:: Work order ::
The answer must consist of each line below that contains the word "reads", copied in full.
Records for the exercise Start Marker
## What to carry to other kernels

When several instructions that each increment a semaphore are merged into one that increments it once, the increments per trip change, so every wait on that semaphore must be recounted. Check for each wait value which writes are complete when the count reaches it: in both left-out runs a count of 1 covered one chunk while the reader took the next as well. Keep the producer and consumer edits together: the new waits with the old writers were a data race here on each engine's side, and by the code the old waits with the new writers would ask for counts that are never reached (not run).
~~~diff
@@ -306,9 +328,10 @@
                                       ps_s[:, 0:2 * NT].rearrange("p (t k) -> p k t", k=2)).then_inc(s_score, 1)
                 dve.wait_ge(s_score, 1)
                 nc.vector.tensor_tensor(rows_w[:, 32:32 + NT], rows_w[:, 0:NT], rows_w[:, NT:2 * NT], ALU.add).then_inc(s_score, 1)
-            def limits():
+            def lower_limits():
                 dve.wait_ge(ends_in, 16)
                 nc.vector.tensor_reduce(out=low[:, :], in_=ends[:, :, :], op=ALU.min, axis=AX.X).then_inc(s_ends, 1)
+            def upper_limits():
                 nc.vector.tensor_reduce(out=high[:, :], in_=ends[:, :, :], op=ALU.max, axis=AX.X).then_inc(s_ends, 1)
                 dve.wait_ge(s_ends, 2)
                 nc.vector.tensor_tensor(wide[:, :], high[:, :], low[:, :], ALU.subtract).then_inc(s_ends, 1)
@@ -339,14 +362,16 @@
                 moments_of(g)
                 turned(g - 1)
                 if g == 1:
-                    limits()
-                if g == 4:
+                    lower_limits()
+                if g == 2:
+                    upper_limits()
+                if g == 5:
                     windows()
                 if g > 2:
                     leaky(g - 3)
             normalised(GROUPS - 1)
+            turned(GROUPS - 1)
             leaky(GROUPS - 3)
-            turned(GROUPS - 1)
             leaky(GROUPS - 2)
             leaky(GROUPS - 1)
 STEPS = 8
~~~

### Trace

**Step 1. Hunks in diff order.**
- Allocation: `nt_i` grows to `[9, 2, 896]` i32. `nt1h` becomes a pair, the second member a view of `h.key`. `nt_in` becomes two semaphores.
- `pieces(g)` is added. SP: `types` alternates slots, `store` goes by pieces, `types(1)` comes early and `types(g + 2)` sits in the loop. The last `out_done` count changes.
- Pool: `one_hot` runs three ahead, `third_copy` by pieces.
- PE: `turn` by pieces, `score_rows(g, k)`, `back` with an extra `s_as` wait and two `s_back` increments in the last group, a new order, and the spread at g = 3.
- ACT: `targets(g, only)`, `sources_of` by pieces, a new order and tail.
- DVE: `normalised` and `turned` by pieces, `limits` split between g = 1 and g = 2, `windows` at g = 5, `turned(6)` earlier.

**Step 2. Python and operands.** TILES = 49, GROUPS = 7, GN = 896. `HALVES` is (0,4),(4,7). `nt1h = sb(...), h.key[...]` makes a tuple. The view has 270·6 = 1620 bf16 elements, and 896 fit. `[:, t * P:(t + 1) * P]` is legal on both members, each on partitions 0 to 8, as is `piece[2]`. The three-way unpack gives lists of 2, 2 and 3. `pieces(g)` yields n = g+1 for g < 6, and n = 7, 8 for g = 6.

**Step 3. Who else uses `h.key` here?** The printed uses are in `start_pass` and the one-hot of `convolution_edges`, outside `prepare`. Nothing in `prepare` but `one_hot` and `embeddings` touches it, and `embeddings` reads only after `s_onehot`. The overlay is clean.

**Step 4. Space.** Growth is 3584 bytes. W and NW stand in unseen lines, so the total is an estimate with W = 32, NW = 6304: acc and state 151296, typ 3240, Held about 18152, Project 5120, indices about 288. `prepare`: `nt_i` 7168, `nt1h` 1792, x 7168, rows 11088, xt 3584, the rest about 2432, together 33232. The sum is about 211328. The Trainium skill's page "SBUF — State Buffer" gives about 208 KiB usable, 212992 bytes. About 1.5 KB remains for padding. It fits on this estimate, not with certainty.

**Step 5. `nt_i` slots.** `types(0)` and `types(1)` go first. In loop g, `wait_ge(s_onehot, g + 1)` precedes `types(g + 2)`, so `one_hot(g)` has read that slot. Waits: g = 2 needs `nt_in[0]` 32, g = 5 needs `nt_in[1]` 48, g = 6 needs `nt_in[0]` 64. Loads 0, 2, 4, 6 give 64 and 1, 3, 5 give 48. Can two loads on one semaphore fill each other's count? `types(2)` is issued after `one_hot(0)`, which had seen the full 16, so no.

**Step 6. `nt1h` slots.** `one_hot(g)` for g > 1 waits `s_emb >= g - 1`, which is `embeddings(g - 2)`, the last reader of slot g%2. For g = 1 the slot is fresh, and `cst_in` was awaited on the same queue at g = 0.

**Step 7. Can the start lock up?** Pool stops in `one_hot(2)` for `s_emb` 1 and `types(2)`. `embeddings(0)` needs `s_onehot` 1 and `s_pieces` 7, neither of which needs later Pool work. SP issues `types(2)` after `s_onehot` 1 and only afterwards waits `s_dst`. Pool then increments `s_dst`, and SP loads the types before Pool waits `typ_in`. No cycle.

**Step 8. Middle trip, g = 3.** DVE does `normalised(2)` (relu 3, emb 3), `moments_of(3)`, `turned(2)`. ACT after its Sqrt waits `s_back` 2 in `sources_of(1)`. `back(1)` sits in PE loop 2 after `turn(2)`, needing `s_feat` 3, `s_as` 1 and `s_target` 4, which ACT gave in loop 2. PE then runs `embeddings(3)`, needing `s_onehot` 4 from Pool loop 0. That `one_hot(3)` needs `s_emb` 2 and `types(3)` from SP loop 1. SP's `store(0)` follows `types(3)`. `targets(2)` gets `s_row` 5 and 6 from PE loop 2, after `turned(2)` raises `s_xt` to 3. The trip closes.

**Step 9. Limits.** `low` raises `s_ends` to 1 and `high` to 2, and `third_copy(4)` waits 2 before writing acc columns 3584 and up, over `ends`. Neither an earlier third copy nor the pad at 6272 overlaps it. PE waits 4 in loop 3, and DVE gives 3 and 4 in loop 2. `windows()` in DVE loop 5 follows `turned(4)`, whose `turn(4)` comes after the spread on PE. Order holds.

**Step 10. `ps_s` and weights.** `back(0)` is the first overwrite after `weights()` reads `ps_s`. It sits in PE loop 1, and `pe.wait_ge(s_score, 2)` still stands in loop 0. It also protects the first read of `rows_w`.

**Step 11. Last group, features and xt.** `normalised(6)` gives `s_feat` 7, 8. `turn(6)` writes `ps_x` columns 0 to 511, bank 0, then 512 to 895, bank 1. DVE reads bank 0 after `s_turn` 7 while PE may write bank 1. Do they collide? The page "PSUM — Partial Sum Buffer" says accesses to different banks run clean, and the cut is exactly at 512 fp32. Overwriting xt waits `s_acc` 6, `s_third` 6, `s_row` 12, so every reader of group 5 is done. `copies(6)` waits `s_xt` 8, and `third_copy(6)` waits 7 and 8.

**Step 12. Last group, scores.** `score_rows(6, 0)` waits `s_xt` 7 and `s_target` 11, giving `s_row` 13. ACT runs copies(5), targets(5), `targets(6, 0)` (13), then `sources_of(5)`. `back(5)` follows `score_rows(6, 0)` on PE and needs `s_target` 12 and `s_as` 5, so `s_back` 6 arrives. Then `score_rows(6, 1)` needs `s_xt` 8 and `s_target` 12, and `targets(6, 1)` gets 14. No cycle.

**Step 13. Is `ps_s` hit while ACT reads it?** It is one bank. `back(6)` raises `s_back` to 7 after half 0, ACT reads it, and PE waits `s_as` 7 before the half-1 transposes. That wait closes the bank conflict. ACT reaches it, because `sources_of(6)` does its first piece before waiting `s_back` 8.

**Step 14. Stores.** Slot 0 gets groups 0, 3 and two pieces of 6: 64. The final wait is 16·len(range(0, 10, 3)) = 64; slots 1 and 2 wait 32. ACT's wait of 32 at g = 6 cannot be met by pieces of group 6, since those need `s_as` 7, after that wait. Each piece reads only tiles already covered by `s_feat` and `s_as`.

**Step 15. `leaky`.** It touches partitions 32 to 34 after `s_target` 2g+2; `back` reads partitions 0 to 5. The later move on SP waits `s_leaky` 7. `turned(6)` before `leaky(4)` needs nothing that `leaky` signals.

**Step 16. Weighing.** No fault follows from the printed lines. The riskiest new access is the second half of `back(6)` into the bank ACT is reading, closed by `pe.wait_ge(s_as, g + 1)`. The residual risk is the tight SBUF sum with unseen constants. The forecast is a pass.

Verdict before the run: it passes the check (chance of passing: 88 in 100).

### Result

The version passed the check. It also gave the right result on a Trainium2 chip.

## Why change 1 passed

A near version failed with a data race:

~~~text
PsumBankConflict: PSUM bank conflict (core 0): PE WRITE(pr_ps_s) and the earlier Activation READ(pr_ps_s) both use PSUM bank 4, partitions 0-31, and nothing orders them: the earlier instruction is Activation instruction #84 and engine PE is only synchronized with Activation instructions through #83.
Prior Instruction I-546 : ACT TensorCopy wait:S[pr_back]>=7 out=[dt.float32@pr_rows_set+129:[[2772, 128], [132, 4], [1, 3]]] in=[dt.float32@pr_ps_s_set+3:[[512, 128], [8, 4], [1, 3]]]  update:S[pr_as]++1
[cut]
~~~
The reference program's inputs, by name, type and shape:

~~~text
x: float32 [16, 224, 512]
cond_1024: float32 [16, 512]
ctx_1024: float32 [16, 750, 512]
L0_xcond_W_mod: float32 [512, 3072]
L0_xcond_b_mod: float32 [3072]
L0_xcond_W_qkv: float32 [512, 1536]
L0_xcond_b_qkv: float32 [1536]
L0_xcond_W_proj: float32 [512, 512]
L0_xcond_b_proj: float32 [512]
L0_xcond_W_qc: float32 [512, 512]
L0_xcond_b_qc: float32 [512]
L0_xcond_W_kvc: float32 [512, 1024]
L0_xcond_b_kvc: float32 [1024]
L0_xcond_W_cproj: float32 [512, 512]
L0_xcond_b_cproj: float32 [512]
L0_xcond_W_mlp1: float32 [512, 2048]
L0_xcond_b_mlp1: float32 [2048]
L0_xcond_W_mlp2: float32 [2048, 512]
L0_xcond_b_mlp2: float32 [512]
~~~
Records for the exercise End Marker
:: Task response ::
**Step 3. Who else uses `h.key` here?** The printed uses are in `start_pass` and the one-hot of `convolution_edges`, outside `prepare`. Nothing in `prepare` but `one_hot` and `embeddings` touches it, and `embeddings` reads only after `s_onehot`. The overlay is clean.
**Step 10. `ps_s` and weights.** `back(0)` is the first overwrite after `weights()` reads `ps_s`. It sits in PE loop 1, and `pe.wait_ge(s_score, 2)` still stands in loop 0. It also protects the first read of `rows_w`.
**Step 11. Last group, features and xt.** `normalised(6)` gives `s_feat` 7, 8. `turn(6)` writes `ps_x` columns 0 to 511, bank 0, then 512 to 895, bank 1. DVE reads bank 0 after `s_turn` 7 while PE may write bank 1. Do they collide? The page "PSUM — Partial Sum Buffer" says accesses to different banks run clean, and the cut is exactly at 512 fp32. Overwriting xt waits `s_acc` 6, `s_third` 6, `s_row` 12, so every reader of group 5 is done. `copies(6)` waits `s_xt` 8, and `third_copy(6)` waits 7 and 8.
**Step 13. Is `ps_s` hit while ACT reads it?** It is one bank. `back(6)` raises `s_back` to 7 after half 0, ACT reads it, and PE waits `s_as` 7 before the half-1 transposes. That wait closes the bank conflict. ACT reaches it, because `sources_of(6)` does its first piece before waiting `s_back` 8.
**Step 14. Stores.** Slot 0 gets groups 0, 3 and two pieces of 6: 64. The final wait is 16·len(range(0, 10, 3)) = 64; slots 1 and 2 wait 32. ACT's wait of 32 at g = 6 cannot be met by pieces of group 6, since those need `s_as` 7, after that wait. Each piece reads only tiles already covered by `s_feat` and `s_as`.
**Step 15. `leaky`.** It touches partitions 32 to 34 after `s_target` 2g+2; `back` reads partitions 0 to 5. The later move on SP waits `s_leaky` 7. `turned(6)` before `leaky(4)` needs nothing that `leaky` signals.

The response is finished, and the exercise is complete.